Task objective: Find the lines of the material below that include the string "body", then copy each one.

Input data:

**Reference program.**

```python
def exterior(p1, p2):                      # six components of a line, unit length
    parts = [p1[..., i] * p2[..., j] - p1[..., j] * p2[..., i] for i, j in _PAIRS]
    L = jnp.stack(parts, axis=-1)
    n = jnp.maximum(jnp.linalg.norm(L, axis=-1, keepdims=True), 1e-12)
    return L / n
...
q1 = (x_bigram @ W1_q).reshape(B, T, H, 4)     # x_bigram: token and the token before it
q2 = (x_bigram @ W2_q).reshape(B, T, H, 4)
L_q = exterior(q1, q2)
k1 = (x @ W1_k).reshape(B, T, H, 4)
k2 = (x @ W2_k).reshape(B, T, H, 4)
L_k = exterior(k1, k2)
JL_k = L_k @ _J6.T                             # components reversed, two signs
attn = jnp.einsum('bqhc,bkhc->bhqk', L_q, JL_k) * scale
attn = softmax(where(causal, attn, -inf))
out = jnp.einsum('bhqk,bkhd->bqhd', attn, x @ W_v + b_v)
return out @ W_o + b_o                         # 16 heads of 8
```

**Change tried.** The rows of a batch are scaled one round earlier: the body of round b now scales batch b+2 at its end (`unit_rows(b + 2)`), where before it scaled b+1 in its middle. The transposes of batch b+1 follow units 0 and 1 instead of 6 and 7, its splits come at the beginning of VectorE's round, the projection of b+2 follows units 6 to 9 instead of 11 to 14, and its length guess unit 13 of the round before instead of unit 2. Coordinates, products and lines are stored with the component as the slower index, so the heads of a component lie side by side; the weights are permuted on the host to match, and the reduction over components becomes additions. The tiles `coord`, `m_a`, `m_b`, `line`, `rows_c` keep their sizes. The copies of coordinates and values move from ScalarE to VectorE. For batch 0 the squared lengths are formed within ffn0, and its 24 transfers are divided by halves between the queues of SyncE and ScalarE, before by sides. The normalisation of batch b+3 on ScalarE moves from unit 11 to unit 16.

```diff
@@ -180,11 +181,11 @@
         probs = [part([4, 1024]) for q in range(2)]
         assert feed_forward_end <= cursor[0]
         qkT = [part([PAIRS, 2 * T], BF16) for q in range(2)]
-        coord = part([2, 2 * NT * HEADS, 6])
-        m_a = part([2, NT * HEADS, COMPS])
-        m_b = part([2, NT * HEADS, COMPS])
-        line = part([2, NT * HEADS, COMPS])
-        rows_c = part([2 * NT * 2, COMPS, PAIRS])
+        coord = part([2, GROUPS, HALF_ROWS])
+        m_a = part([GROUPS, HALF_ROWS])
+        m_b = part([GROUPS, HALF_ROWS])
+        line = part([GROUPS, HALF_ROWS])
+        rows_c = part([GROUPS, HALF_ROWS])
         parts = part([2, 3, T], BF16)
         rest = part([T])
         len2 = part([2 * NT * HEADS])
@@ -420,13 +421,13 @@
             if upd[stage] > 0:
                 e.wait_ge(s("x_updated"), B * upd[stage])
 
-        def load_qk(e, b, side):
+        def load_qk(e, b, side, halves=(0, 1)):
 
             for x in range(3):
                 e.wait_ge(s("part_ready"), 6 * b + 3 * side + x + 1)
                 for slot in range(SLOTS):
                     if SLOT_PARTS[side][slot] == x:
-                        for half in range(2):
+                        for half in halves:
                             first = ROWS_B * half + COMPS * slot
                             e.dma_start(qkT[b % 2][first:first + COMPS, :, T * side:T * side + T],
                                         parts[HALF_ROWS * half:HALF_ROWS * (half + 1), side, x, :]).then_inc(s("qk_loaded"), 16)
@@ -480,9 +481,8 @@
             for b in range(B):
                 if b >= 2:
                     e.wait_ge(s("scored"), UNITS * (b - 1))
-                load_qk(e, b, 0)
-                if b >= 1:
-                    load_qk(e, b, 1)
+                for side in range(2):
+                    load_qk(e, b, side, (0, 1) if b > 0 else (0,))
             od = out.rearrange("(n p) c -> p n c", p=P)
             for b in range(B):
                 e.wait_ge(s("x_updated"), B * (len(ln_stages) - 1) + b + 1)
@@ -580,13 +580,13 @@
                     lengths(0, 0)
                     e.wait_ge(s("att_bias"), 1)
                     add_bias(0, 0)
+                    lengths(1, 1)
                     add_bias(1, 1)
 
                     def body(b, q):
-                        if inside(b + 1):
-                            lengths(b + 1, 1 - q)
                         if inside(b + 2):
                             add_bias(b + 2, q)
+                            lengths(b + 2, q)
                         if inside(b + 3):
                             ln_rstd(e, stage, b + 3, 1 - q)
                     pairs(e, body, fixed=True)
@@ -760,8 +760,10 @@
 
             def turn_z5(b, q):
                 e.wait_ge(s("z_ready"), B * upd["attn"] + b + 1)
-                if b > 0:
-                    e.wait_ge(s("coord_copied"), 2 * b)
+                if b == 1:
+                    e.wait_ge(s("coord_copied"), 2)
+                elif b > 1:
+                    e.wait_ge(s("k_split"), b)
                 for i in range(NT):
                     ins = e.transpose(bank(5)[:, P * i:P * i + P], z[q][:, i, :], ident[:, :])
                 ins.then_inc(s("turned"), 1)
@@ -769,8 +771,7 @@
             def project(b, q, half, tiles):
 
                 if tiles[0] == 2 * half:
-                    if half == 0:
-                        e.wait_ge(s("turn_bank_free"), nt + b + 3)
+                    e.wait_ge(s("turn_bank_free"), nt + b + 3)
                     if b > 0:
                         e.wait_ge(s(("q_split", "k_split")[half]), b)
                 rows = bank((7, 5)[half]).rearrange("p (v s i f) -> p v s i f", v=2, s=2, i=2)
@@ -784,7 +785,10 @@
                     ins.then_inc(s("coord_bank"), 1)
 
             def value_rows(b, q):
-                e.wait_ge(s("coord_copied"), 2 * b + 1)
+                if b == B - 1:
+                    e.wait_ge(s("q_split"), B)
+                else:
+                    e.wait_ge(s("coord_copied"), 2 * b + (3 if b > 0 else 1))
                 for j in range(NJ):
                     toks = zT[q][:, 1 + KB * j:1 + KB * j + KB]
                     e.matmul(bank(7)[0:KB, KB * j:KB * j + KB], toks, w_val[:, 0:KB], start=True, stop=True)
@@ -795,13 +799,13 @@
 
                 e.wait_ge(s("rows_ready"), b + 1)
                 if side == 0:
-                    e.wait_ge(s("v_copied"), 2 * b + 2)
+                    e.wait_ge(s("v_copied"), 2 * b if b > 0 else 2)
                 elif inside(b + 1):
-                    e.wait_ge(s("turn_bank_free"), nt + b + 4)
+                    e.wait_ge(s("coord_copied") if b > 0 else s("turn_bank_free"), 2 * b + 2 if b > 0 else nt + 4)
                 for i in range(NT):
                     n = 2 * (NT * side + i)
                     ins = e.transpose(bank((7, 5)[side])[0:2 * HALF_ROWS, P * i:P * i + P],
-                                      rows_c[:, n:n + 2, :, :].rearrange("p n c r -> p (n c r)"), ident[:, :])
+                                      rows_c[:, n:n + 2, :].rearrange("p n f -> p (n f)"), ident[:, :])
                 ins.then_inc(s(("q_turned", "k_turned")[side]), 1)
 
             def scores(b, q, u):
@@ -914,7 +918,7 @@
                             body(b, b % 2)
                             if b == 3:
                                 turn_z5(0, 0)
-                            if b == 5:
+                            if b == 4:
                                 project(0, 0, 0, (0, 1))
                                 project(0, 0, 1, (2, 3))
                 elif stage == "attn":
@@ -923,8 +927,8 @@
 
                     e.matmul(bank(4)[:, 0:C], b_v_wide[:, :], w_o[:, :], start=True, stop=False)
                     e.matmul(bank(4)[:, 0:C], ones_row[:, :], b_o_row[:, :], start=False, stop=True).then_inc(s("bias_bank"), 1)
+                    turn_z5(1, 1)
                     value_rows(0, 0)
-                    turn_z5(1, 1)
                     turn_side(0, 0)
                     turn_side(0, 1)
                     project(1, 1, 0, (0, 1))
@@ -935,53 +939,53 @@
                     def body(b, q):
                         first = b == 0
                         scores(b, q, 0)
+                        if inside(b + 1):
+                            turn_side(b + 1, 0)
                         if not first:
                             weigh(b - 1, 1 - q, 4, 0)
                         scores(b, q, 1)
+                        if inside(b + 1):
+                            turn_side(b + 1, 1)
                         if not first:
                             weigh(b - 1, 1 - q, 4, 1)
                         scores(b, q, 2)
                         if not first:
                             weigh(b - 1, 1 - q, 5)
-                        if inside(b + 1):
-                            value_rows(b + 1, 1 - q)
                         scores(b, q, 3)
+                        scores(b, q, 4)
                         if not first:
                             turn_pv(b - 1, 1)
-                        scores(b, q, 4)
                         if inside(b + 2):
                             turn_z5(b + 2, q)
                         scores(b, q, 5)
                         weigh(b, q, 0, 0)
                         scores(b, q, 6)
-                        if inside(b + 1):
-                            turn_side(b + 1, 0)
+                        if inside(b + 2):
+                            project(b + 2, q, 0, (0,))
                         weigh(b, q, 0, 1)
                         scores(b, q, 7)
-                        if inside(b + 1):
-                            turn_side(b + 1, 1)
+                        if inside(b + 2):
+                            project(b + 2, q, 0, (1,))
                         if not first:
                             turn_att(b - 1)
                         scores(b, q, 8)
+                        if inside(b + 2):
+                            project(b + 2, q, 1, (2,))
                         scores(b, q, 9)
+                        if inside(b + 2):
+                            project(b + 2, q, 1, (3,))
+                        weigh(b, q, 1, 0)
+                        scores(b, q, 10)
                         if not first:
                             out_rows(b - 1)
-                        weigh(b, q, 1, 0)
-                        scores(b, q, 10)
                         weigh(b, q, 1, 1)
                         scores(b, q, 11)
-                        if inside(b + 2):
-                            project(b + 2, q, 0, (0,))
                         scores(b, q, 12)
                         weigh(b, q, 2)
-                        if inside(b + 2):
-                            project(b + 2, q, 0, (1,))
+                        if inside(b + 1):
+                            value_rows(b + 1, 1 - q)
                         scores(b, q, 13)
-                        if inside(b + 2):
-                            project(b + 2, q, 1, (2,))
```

Problem solution:
**Change tried.** The rows of a batch are scaled one round earlier: the body of round b now scales batch b+2 at its end (`unit_rows(b + 2)`), where before it scaled b+1 in its middle. The transposes of batch b+1 follow units 0 and 1 instead of 6 and 7, its splits come at the beginning of VectorE's round, the projection of b+2 follows units 6 to 9 instead of 11 to 14, and its length guess unit 13 of the round before instead of unit 2. Coordinates, products and lines are stored with the component as the slower index, so the heads of a component lie side by side; the weights are permuted on the host to match, and the reduction over components becomes additions. The tiles `coord`, `m_a`, `m_b`, `line`, `rows_c` keep their sizes. The copies of coordinates and values move from ScalarE to VectorE. For batch 0 the squared lengths are formed within ffn0, and its 24 transfers are divided by halves between the queues of SyncE and ScalarE, before by sides. The normalisation of batch b+3 on ScalarE moves from unit 11 to unit 16.
                     def body(b, q):
                     pairs(e, body, fixed=True)
                             body(b, b % 2)
                     def body(b, q):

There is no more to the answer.